Convergence in GAs is a pain in the neck (At least). I suppose that the problem of Kernel optimization can not be optimally solved with any of the classic methods and that is why people start using GAs…An also good reason to put GAs at such a task is simply to have fun no matter what the results are 🙂
It would be very nice if we had some graphs of fitness/generation….
Anyone knowing any links?
Hear my words: DO NOT PUT NON DETERMINISTIC CODE INTO KERNELS! Only terrible things will happen.
GA and other non deterministic algorithm ARE interesting and of good use, but I think they don’t belong into kernels for the same reason you won’t find preemptive systems in critical control units in your car, a plane, etc.
That’s only my opinion, though.
GA is used for virtual creatures and you educate them.

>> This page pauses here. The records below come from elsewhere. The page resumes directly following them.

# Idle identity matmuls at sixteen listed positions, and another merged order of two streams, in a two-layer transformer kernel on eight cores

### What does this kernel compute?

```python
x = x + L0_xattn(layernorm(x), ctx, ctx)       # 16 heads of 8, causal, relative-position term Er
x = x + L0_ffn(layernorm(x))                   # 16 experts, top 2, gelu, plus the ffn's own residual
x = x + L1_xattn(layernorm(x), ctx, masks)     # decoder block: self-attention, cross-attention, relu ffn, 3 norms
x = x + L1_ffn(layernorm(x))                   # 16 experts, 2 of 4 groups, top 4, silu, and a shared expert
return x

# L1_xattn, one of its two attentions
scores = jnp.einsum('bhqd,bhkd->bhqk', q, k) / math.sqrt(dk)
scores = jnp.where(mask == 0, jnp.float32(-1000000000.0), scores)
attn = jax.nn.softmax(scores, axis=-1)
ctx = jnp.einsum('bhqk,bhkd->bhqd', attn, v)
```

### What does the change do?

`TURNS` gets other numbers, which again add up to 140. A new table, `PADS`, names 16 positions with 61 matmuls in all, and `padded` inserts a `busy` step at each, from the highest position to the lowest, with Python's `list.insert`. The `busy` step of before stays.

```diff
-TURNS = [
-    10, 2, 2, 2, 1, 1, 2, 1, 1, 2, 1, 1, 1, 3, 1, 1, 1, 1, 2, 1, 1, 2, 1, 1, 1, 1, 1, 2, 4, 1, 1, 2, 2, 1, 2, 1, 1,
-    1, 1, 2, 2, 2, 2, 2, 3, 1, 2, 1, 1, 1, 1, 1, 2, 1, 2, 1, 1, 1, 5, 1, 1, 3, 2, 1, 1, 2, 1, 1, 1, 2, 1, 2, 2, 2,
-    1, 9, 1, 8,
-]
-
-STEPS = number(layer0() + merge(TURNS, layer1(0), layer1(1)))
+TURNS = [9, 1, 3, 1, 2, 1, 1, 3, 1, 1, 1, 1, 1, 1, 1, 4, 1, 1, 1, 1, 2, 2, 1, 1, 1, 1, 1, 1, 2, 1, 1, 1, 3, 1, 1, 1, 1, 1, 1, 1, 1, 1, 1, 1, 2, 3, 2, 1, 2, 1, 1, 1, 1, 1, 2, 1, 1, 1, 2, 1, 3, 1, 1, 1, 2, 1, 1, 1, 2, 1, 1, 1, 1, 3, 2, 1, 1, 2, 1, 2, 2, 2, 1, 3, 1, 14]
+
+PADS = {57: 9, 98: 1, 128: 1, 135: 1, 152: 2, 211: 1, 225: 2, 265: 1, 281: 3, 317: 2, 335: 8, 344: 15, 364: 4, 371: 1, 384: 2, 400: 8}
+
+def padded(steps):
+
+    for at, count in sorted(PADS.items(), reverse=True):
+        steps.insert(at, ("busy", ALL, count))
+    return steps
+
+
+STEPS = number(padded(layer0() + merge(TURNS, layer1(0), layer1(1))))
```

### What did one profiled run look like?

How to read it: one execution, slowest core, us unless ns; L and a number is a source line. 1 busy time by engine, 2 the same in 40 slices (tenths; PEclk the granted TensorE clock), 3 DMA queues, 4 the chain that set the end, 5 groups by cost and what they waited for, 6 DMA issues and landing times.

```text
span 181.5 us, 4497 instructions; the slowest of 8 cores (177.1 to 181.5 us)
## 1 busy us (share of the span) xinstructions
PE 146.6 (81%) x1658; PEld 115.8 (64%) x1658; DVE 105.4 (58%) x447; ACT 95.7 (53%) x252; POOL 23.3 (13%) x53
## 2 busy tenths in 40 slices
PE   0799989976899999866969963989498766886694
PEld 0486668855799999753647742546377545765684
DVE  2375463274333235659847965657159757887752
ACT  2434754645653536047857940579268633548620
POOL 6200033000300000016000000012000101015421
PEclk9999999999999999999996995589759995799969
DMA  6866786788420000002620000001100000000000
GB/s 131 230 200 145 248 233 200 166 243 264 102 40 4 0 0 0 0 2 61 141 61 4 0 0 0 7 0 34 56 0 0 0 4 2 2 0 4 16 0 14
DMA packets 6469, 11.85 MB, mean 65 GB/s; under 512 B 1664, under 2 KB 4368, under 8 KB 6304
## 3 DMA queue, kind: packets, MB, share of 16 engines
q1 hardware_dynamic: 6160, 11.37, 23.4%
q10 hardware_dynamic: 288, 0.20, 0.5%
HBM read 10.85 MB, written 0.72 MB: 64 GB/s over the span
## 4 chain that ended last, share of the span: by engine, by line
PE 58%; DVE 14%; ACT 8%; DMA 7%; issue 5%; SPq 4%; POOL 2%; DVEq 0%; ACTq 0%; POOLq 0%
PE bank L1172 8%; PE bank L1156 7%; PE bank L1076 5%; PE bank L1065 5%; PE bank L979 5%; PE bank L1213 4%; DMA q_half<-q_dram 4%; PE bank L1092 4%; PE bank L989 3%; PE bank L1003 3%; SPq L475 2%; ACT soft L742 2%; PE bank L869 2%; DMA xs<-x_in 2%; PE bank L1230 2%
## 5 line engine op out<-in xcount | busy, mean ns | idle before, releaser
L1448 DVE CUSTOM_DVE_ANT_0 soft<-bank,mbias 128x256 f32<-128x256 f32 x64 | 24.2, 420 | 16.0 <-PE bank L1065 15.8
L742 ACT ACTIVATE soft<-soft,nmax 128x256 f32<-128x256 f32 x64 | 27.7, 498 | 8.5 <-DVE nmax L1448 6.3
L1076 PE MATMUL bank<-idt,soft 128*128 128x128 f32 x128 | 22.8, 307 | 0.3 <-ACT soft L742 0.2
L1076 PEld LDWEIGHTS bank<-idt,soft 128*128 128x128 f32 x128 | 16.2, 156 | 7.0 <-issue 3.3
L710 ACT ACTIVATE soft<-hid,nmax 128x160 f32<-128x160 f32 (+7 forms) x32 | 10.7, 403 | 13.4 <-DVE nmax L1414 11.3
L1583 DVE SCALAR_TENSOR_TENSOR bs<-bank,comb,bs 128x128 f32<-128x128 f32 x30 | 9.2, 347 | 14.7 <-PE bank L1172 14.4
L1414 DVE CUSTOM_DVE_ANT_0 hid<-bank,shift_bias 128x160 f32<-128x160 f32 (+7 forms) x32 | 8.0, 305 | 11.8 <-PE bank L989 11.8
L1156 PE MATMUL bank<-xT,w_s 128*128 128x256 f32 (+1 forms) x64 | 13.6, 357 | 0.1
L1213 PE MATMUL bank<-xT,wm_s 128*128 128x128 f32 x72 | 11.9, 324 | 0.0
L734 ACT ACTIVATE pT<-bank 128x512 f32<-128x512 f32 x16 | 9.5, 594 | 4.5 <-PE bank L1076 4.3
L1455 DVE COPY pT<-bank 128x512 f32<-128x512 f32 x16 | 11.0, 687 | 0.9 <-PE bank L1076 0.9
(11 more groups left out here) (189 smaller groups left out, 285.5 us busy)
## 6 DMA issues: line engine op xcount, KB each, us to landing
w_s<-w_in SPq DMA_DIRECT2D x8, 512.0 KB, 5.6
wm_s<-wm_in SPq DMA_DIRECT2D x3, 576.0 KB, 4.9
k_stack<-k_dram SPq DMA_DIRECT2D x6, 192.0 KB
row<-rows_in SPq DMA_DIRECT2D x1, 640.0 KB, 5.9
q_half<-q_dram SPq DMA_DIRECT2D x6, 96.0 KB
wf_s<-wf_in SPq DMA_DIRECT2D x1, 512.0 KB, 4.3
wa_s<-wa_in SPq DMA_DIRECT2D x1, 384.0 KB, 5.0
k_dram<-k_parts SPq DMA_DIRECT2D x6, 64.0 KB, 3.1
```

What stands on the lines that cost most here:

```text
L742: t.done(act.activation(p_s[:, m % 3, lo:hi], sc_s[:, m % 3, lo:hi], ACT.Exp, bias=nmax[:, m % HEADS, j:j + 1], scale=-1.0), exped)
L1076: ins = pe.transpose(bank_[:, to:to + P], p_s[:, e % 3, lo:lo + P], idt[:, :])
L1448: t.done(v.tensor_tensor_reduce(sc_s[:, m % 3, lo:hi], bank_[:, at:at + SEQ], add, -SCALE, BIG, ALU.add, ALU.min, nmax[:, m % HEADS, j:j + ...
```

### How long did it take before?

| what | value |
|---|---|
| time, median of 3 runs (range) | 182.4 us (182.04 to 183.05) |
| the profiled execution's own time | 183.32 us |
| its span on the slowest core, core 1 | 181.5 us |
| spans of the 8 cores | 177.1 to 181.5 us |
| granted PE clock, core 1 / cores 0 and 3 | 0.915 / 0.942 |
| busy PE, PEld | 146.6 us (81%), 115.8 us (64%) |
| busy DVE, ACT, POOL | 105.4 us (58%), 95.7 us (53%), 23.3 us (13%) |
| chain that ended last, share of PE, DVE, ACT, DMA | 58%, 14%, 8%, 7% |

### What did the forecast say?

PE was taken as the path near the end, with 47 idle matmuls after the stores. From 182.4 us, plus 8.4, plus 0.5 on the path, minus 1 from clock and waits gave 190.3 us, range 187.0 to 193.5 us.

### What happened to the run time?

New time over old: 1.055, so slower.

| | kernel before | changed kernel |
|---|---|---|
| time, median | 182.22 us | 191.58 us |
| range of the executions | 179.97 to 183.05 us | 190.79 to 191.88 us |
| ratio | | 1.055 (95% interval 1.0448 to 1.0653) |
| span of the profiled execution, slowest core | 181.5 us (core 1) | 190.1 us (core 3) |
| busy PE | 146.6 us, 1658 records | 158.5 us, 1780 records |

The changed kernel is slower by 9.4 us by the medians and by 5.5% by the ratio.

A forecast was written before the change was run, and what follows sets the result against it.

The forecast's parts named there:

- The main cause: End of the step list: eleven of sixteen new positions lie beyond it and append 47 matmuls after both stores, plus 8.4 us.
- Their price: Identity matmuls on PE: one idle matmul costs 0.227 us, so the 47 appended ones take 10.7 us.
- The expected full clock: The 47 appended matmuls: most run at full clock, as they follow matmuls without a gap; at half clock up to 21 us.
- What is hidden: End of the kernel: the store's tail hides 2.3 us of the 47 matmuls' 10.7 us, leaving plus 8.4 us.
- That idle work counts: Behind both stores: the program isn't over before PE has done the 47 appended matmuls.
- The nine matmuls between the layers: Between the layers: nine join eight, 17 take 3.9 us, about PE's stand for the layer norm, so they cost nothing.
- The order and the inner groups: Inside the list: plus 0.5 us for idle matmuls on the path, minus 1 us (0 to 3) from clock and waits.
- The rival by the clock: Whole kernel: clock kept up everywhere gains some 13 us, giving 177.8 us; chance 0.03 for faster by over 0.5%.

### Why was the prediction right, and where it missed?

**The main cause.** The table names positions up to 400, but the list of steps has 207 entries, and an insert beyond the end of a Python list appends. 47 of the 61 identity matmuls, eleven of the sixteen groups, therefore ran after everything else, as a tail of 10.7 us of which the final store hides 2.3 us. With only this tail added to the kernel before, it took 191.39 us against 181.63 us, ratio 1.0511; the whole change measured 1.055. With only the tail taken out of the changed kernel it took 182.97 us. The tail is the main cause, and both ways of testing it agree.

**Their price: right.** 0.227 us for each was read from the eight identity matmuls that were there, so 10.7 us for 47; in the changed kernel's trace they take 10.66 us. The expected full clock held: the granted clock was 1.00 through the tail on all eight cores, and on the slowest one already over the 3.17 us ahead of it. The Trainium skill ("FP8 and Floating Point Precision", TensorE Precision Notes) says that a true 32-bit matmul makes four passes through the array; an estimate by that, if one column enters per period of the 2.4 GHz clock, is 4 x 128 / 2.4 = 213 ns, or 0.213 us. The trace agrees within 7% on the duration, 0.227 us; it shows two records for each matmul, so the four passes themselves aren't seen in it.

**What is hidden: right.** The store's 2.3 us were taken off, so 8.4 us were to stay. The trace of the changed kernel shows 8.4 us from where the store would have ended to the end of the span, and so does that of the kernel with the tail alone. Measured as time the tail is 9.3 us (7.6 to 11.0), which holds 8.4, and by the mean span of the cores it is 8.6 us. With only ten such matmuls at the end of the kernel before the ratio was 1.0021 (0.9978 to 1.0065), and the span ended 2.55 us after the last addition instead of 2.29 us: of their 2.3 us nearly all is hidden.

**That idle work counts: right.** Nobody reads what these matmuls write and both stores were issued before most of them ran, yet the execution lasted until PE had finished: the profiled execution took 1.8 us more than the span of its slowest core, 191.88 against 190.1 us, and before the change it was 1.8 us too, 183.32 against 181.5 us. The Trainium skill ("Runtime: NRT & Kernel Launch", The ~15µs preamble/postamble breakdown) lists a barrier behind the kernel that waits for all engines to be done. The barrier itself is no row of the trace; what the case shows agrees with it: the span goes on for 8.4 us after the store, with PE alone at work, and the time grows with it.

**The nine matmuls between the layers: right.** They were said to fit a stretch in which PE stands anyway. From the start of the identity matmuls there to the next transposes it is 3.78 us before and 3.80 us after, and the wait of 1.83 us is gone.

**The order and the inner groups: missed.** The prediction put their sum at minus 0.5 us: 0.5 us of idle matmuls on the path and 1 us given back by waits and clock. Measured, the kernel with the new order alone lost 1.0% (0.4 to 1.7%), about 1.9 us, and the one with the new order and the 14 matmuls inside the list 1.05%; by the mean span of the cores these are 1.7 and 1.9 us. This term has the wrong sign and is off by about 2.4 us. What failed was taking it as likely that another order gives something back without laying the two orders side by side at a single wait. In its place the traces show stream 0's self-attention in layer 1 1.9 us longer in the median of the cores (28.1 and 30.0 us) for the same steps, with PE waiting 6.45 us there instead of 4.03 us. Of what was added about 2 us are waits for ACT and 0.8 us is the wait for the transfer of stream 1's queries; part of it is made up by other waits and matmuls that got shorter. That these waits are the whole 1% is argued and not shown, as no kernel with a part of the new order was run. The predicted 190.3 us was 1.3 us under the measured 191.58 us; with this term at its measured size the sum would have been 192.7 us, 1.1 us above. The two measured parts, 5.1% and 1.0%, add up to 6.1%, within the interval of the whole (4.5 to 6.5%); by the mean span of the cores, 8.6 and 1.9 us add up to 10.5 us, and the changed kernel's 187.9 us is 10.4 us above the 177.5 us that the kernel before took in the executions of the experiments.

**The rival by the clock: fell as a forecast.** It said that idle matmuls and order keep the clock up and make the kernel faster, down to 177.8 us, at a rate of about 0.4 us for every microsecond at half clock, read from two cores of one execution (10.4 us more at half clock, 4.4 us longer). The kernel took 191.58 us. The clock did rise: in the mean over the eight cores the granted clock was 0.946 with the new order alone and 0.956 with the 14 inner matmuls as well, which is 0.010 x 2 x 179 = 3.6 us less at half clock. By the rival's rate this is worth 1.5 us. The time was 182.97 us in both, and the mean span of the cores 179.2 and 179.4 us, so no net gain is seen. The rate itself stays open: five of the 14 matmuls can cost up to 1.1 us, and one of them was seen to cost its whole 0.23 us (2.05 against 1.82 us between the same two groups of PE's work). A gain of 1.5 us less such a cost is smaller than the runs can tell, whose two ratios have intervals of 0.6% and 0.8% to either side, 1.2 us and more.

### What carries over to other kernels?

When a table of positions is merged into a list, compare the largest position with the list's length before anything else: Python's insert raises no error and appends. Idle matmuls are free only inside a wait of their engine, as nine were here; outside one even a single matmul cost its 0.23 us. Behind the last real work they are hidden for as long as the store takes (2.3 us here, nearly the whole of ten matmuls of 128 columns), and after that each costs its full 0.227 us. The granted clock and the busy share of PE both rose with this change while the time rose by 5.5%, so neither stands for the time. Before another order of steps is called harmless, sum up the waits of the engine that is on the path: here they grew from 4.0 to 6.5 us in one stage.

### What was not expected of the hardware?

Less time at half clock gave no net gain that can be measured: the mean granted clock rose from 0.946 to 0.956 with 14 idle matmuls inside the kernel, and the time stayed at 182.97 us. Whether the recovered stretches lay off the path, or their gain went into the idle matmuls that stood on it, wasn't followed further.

This code base has been used for experimental reasons. They putted an virtual creature in a flight simulator and let them learn. Indeed, the creatures learned and found a way how to fly most secure.
The creatures learned, if they rotate during flight, then this is the most stable flight. And this is physically right.
But such a result has been never expected as humans can not rotate during flight.
Well, the description of the experiment is not accurate, though amazing. If anyone interested,
http://csci.mrs.umn.edu/UMMCSciWiki/pub/Evolutionaryrobotics/Evolve…
(See section 5.2, in page 4)
if existis driver whit information data generic about the hardware, type cromossomos whit the best informations for agility adapting process.